CS 232
Algorithms and Data Structures
Edit Distance Assignment
Background
This programming project will require you to implement (in Java) an algorithm to compute the minimum edit distance between two strings. The algorithm will be explained in lecture and you must use that particular algorithm. As with the previous assignment, this is a phased assignment. As was the case previously, any phase submitted early will be graded within seven days or an extension will be granted.
The Problem
Given a string, we assume that the three operations below can each be performed for unit cost:
- Delete a character from the string
- Insert a character into the string
- Change a character in the string
For this problem, you are to read in two strings and compute the cheapest way to convert the first string into the second using the cost model above. For instance, "be" can be converted into "boy" at a cost of 2, by changing the 'e' to an 'o' and then inserting a 'y' at the end.

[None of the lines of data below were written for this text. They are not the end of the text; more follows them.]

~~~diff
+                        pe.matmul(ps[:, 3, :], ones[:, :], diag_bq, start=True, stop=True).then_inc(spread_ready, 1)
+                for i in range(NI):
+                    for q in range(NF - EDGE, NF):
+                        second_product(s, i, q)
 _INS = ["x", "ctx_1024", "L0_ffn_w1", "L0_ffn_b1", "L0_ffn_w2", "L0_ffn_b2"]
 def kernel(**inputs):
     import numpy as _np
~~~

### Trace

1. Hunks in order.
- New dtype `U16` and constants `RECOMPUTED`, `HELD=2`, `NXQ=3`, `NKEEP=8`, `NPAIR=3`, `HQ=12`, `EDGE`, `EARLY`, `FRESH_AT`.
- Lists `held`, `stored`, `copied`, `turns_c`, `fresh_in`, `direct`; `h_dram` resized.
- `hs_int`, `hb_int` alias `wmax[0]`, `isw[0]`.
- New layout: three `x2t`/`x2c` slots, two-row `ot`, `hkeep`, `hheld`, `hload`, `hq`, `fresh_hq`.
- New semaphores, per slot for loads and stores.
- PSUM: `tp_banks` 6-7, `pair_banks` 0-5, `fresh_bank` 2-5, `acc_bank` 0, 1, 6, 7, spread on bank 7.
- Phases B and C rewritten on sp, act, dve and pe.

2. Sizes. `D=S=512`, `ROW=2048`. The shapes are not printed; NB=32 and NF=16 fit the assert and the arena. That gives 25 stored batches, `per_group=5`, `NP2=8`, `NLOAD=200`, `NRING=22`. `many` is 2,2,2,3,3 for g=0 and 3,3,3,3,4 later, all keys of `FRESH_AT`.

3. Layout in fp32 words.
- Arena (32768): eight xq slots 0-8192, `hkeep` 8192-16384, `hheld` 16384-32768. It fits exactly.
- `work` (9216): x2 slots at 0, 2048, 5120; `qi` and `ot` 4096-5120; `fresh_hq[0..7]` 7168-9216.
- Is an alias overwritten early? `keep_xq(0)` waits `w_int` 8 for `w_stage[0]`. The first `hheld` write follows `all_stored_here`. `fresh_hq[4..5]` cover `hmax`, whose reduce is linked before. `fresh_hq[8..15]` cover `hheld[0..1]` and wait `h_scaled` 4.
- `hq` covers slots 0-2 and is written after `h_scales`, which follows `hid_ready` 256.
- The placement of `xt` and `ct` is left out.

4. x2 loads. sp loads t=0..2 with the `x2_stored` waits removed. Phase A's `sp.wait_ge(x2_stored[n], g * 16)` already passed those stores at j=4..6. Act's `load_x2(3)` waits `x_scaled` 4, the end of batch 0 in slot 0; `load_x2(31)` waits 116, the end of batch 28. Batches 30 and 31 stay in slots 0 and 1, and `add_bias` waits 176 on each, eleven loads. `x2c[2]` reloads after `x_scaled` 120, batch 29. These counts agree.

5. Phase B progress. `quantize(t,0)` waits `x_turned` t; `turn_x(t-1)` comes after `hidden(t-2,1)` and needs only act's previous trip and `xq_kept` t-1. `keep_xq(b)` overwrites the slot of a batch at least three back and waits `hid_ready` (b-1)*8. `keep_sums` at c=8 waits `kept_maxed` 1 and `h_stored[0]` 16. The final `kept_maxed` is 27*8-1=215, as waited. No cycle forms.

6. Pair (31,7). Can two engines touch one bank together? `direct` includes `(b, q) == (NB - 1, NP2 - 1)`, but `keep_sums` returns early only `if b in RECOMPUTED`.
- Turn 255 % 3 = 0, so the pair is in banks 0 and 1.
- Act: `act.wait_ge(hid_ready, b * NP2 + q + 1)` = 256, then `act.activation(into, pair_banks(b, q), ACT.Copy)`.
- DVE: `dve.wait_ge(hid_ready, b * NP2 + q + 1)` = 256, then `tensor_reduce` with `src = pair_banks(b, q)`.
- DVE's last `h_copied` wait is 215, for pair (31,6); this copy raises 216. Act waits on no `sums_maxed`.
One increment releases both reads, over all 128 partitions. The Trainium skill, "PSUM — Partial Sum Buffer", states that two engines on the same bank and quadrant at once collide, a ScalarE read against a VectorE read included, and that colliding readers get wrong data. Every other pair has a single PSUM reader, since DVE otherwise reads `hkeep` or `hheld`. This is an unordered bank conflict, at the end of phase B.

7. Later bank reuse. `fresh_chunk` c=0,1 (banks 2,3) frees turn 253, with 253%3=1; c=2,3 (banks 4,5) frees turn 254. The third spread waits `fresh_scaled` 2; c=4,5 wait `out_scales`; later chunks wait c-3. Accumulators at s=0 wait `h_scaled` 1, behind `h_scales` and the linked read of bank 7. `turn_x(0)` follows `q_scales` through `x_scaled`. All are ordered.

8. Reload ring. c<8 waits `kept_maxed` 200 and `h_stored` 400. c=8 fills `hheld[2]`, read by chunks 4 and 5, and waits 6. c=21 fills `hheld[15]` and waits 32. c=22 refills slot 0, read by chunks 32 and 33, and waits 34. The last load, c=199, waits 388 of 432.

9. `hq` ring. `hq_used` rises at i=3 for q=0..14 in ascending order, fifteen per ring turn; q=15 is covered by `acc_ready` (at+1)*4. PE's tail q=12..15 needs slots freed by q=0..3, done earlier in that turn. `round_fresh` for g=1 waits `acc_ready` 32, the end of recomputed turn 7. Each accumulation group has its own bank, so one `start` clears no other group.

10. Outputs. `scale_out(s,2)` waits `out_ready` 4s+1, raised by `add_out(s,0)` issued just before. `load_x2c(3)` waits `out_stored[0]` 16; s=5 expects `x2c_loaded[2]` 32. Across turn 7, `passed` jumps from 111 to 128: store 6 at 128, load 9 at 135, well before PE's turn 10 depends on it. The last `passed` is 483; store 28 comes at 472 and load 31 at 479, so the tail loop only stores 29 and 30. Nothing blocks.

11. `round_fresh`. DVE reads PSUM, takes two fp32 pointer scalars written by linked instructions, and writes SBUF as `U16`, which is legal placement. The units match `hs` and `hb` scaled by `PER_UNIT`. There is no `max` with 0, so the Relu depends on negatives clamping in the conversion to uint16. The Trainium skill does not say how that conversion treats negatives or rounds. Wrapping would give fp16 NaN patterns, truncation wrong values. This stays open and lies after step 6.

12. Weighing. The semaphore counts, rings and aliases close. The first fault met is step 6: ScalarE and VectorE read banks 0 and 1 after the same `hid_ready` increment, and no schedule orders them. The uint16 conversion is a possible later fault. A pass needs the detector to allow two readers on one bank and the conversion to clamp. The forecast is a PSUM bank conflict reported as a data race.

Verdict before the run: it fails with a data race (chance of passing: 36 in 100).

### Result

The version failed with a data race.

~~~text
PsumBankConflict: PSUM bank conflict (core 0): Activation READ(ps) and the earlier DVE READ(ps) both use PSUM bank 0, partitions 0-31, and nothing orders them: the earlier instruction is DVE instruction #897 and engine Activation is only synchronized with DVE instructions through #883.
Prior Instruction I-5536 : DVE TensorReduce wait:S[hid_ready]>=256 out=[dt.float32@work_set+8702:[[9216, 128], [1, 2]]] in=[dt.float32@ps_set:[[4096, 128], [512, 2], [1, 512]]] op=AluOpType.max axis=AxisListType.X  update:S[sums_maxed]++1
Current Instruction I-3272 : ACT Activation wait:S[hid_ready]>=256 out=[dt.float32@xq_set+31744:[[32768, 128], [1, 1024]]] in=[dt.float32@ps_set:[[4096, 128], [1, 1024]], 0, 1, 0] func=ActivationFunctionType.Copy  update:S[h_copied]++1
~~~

Phase I (due Friday, April 29 in class)
It is always better to determine your test data before you begin writing code. Doing so prevents you from designing your test data to cover only those cases you dealt with in the code. Therefore, the first phase of the assignment requires that you create a test suite against which you will run your code. Your test suite should include triples indicating, the input (two strings), the (correct) output (just the edit distance will suffice), and the condition being tested. For instance, ("be"/"boy", 2, typical case) would be the triple for the example above.
Phase II (due Wednesday, May 4, at 4 p.m.)
This program is to read two strings from the keyboard (NOT from a JOptionPane or other widget), and compute the minimum edit distance. It should simply print out the number of steps needed to convert the first string into the second. Only the integer should print; nothing else.
Phase III (due Wednesday, May 4, at 4 p.m.)
In this phase, the program is to compute not only the number of steps, but is to print out the steps themselves, one to a line. A sample output showing the format is shown below:
delete(5)
insert(3,a)
change(2,q)
This output says that the change can be effected by deleting the fifth character, followed by inserting an 'a' before the third character, followed by changing the second character to a 'q'.
Note the spelling of the commands as well as the fact that the letters do NOT have quotes around them. Remember that the initial character of a string has an index of 0.
Note: Phases II and III should be turned in via email.